Shimojo san began running his largest saw in this seam, starting at the stern and moving forward.  It took him 45 minutes to saw through eighteen feet of seam.  He used his wedges to keep the seam open and by and large he wasn't sawing with too much resistance, just enough of a gap in the seam so that the saw at least touched both sides.  The hardest work was at the ends where he needed to remove material so it would come together at the center.  He has to work one handed, and I also noticed that for the most part he held the saw at an acute angle to the cut.  He also oiled the saw blade frequently and of course used his innovative wedges (old saw blades) to keep the seam open just enough.

It is EASY to make a mistake doing this.  What is likely to happen is the saw leaving the seam on the inside of the boat and beginning to wander off into either the side plank or the bottom.  At either end you are going to be sawing against the grain on either the side plank or the bottom timber (working against the grain is going to tend to pull the saw blade out of the seam).  Shimojo san got down off his chair and crawled under the boat several times to check this.  He told me that for most of his career his wife would sit under the boat through this entire process and guide him, and when he had to work alone (they had six children) he sometimes rigged a large mirror.  I finally wised up and got under the boat.  At one point his saw started to bite into the edge.  I told him and he made an adjustment and got it back on track.  But if this man, building over 100 sabani over the course of sixty years, is this careful about this technique then you, Dear Reader, and I, better take these warnings to heart.

Shimojo san tries to give me advice explaining how to do this, pantomiming a frenzied pace and then waving his hand and telling me that straining with the saw is bad.  His remarks are always punctuated by "Yukkuri dozo," or "slowly please."  It is part of the reason I have taken to timing some of our work, to give some perspective on how carefully we do these things.

After one pass our day was over and he said we would need one more and the seam would be tight.  He said that when he was in better health he could get a better planed fit so that only one pass of the saw would be necessary.  The seam still looks very good and I am sure we will do the other side in one pass.

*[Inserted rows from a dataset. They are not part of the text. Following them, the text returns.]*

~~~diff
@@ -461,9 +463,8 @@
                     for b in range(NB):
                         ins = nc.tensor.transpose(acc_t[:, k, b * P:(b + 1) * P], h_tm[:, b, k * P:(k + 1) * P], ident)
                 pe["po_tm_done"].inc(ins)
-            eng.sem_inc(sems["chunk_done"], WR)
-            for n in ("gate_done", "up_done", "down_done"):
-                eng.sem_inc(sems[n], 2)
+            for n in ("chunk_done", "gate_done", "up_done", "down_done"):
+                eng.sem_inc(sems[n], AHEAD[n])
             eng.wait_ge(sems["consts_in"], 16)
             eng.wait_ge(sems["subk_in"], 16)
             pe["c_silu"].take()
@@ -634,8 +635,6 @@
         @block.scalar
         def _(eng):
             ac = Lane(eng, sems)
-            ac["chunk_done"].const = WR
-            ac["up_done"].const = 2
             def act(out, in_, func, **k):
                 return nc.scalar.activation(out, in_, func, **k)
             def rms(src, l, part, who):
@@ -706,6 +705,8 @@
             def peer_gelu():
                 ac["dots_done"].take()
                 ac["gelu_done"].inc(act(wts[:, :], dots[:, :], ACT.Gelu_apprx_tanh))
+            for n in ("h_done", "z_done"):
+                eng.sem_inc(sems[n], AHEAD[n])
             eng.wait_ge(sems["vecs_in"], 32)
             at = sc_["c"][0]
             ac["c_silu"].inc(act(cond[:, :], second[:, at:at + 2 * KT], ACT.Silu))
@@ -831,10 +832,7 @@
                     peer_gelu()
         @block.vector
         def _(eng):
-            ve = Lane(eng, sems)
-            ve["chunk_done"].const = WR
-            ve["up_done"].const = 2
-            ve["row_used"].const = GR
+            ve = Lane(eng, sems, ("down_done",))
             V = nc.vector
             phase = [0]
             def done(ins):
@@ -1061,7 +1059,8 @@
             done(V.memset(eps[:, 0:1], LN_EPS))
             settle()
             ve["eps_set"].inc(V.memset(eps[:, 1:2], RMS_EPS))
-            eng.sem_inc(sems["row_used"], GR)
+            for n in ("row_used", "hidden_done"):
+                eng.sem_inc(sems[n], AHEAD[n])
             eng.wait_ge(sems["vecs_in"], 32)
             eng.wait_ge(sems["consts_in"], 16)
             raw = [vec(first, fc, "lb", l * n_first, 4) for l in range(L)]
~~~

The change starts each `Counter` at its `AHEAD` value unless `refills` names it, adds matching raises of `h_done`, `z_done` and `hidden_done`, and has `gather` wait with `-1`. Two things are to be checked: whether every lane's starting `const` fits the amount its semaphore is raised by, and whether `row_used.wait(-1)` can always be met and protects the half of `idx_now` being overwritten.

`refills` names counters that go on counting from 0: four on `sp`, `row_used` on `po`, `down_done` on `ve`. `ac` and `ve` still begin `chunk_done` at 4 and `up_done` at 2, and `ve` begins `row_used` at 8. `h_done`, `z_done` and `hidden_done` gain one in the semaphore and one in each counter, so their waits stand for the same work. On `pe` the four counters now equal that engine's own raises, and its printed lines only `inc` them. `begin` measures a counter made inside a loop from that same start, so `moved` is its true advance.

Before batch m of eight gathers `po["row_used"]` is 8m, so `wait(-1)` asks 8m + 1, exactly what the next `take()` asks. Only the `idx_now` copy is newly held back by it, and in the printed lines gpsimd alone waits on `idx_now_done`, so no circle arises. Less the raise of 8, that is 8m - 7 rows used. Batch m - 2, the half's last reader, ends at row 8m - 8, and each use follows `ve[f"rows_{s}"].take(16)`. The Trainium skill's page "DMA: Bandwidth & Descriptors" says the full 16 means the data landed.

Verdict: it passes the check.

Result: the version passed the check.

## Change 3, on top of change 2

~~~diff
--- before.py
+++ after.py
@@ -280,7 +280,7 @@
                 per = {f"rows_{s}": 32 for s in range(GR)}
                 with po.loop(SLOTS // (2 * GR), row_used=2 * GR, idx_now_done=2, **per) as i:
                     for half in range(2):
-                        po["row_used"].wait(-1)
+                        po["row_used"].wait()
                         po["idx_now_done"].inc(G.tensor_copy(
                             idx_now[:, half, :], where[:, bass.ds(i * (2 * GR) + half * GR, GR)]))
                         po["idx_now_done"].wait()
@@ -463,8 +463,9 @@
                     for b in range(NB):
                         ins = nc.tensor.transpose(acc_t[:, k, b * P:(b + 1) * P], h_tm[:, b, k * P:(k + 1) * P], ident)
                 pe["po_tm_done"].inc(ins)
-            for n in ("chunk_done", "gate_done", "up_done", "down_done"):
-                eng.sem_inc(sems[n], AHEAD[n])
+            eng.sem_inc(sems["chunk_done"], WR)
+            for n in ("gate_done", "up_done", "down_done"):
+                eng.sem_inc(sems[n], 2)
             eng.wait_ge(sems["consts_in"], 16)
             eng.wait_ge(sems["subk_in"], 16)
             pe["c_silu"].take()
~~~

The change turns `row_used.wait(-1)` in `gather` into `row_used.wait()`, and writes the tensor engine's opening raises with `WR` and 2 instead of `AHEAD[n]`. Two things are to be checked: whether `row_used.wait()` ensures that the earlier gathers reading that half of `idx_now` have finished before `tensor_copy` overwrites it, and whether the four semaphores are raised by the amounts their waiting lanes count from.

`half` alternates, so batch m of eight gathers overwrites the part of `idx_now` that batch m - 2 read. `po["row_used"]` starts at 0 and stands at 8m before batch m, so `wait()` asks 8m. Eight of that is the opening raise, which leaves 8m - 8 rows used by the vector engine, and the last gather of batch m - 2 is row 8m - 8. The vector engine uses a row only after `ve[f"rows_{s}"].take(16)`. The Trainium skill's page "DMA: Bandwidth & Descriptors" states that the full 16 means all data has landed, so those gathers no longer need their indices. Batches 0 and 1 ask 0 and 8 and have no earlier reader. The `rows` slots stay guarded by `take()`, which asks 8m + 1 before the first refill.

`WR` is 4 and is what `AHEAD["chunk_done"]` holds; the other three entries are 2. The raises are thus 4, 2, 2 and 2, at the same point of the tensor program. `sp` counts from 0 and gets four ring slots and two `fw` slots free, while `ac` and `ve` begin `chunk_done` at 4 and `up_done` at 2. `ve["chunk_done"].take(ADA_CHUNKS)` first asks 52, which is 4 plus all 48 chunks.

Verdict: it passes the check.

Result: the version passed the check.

The next day:  We finished the first seam and did do the other seam in one pass, or I should say Shimojo san did, taking three hours total to do it.  His arm is sore and he took lots of rests.  I simply stood at his side, or got under the boat to tell him how it was going.  I finally asked him if he wanted me to do it, to give him a break.  He waved me off, saying, "This is the hardest part of building sabani.  This is the most important seam.  I have to do it."  I expected as much.  After all, he's known me for just four weeks, and while he has trusted me with plenty of other work on the boat, not this, not yet.

Yukkuri dozo.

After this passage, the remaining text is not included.